Evelyn Hancock, a former employee of the City of Oklahoma City, brought suit against the City in the United States District Court for the Western District of Oklahoma; seeking relief under Title VII of the Civil Rights Act of 1964, as amended, 42 U.S.C. § 2000e to 2000e-17 (1982), and also setting forth a pendant state claim based on Oklahoma’s Workers’ Compensation Law authorizing actions for wrongful retaliatory discharge. The City filed an answer and the case was set on a trial calendar.

By agreement of the parties, and the district court, December 22, 1986, was the deadline for filing all motions, motions in limine, proposed voir dire, requested jury instructions, and the like. By that date Hancock filed proposed voir dire, requested jury instructions, a trial brief, and proposed findings and conclusions in connection with her Title VII claims.
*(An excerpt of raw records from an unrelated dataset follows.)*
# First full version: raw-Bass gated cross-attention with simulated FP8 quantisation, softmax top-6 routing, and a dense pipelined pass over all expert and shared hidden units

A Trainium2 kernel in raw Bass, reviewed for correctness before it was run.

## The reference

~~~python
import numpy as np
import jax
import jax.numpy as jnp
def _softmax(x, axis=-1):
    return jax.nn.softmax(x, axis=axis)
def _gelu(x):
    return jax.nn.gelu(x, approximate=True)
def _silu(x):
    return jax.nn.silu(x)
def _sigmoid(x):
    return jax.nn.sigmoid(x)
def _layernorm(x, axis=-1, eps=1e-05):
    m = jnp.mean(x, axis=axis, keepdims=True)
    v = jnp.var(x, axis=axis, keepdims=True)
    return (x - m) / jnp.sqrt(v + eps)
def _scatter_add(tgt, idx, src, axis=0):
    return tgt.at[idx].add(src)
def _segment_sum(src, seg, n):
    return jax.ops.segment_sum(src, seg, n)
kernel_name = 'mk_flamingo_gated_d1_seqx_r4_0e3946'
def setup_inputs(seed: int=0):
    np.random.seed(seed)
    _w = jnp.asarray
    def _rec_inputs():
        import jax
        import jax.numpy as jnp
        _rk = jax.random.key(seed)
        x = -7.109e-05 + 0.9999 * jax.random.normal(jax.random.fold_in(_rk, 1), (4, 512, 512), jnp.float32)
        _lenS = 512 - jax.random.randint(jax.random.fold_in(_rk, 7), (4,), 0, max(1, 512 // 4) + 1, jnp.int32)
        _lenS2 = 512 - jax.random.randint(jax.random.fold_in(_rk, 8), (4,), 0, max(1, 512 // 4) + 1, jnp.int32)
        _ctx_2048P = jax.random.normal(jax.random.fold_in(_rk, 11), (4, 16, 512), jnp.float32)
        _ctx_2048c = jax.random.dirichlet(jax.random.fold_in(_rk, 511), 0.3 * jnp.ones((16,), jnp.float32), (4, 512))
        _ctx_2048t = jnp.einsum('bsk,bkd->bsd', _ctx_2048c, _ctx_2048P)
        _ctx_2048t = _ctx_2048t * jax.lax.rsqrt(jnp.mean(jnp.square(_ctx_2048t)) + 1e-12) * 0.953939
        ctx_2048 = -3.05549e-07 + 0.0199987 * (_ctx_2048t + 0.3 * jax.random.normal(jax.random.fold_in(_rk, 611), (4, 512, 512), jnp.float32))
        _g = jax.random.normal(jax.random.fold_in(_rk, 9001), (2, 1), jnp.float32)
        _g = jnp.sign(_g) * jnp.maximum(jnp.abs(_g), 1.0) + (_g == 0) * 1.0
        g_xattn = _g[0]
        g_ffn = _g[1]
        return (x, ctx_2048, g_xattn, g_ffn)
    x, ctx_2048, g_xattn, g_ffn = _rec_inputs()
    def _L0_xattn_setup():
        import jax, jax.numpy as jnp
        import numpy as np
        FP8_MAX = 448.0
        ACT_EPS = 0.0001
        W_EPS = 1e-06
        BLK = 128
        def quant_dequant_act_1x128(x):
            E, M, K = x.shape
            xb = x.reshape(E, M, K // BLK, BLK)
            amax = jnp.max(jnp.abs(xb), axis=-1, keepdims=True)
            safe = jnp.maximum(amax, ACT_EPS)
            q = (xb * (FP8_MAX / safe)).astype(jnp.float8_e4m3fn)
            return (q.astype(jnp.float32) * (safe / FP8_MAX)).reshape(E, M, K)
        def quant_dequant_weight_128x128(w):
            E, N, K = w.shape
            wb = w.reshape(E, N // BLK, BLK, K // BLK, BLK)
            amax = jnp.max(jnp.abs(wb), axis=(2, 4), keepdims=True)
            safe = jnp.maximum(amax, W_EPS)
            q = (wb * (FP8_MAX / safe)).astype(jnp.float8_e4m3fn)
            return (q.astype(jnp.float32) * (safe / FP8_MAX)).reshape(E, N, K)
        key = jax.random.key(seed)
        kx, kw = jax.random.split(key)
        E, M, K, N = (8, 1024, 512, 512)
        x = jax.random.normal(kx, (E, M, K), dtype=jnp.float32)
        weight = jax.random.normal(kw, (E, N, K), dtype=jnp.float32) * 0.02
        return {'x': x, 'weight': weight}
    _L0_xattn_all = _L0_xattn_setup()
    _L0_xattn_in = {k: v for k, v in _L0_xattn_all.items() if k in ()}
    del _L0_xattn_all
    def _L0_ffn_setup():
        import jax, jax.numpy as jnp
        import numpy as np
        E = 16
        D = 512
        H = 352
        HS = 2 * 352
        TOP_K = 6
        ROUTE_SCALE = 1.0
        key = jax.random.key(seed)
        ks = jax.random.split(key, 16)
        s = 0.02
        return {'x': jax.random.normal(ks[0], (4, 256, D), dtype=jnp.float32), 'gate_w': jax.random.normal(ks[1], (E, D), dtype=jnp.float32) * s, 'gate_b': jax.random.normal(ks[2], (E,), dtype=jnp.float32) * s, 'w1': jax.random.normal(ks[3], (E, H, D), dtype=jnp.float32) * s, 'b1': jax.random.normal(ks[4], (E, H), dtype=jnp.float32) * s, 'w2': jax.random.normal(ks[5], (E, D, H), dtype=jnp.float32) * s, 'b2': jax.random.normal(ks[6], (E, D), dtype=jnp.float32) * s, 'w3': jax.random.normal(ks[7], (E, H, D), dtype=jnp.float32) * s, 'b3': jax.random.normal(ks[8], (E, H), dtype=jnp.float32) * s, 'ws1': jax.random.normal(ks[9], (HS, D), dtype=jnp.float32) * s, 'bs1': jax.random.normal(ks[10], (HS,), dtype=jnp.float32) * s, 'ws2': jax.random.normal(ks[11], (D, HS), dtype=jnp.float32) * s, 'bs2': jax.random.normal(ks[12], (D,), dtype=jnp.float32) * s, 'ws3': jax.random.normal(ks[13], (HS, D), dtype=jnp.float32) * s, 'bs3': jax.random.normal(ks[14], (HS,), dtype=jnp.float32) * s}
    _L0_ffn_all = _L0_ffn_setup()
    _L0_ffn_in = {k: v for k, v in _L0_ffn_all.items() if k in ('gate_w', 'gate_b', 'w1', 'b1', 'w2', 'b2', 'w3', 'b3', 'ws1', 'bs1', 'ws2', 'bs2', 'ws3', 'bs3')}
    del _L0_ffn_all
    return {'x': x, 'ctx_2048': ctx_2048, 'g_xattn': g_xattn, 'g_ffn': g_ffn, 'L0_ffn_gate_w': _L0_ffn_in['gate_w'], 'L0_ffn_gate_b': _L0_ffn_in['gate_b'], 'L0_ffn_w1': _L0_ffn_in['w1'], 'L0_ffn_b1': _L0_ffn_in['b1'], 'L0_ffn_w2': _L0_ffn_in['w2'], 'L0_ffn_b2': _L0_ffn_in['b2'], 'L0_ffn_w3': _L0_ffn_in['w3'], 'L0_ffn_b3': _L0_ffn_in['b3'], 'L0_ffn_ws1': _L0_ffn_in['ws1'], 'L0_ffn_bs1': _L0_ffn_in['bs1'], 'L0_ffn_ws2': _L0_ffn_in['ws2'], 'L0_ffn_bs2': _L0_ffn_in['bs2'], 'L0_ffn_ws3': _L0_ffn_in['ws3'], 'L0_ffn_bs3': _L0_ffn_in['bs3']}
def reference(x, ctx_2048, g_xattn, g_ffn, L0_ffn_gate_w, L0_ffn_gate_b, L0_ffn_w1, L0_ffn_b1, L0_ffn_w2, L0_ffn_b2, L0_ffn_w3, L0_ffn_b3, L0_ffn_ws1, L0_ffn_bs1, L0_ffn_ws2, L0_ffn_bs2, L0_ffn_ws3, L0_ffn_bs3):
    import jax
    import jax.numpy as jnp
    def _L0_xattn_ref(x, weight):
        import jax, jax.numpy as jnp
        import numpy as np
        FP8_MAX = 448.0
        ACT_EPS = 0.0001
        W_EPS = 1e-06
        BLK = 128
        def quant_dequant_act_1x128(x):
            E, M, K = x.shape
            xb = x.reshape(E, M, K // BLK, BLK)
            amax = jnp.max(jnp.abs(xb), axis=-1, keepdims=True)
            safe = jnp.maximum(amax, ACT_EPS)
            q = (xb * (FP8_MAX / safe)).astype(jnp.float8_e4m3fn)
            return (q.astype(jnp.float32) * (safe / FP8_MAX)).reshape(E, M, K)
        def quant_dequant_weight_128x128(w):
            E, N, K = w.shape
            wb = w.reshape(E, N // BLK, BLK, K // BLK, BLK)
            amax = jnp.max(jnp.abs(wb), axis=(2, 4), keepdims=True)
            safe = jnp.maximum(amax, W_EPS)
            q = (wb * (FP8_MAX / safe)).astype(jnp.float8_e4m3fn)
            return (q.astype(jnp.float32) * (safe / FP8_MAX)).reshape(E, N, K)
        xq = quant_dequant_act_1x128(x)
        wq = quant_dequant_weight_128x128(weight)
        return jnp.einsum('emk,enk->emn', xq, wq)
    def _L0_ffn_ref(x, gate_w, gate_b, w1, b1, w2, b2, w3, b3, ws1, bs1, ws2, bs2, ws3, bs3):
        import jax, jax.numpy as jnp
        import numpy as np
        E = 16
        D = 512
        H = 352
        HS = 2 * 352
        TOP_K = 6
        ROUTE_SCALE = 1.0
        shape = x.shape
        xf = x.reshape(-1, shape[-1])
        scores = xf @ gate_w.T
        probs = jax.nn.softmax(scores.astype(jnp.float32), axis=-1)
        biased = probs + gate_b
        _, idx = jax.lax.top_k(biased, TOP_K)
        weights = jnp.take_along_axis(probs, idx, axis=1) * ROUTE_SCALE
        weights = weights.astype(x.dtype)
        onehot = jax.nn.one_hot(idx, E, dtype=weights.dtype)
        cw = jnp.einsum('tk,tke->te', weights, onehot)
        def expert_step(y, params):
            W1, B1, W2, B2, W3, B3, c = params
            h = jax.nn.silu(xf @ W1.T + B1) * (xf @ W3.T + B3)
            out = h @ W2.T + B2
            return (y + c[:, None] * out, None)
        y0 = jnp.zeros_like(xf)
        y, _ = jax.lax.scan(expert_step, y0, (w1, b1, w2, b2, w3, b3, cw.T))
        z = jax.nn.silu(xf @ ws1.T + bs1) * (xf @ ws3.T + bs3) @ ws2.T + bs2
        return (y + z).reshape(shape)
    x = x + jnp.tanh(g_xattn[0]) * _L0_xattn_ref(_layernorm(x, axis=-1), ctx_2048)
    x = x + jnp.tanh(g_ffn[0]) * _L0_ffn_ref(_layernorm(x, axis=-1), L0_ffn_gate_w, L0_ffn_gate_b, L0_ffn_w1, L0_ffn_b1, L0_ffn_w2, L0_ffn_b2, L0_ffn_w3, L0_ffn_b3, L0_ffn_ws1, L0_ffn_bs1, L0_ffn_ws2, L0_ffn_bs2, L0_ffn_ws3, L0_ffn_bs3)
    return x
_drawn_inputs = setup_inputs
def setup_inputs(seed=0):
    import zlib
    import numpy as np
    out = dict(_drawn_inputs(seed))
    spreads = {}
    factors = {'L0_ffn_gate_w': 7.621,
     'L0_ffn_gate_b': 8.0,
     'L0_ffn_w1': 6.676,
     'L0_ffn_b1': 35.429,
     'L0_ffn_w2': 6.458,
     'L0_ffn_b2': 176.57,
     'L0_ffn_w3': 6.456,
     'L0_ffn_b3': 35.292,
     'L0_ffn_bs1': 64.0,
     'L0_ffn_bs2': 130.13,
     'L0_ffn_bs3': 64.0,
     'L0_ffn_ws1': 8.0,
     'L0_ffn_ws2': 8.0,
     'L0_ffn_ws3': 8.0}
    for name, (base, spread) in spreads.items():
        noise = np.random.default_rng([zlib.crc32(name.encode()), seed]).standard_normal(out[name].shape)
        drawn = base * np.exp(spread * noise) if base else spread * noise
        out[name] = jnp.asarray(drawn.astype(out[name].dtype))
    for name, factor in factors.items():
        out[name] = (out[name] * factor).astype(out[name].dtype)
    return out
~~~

On December 22, 1986, the City filed a motion in limine, proposed voir dire, requested jury instructions, motion to bifurcate AND a motion for summary judgment with a supporting brief.

On December 24, 1986, copies of all documents filed by the City with the court on December 22, 1986, were received in the law offices of Hancock’s counsel. Apparently there was no cover letter listing the documents thus filed with the district court, nor had counsel for the City otherwise advised Hancock’s counsel that a motion for summary judgment had been filed. Through mistake or oversight, the motion for summary judgment was not spotted by Hancock’s counsel, or employees in that office. And therein lies the root of our problem.

Local Court Rule 14(A) of the United States District Court for the Western District of Oklahoma provides that any motion not opposed within 15 days “shall be deemed confessed.” Local Rule 14(B) concerns summary judgment motions specifically, and the form of the supporting briefs and briefs in opposition thereto, and concludes by stating that material facts set forth in the statement of the movant shall be deemed admitted for the purposes of summary judgment “unless specifically controverted by the statement of the opposing party.”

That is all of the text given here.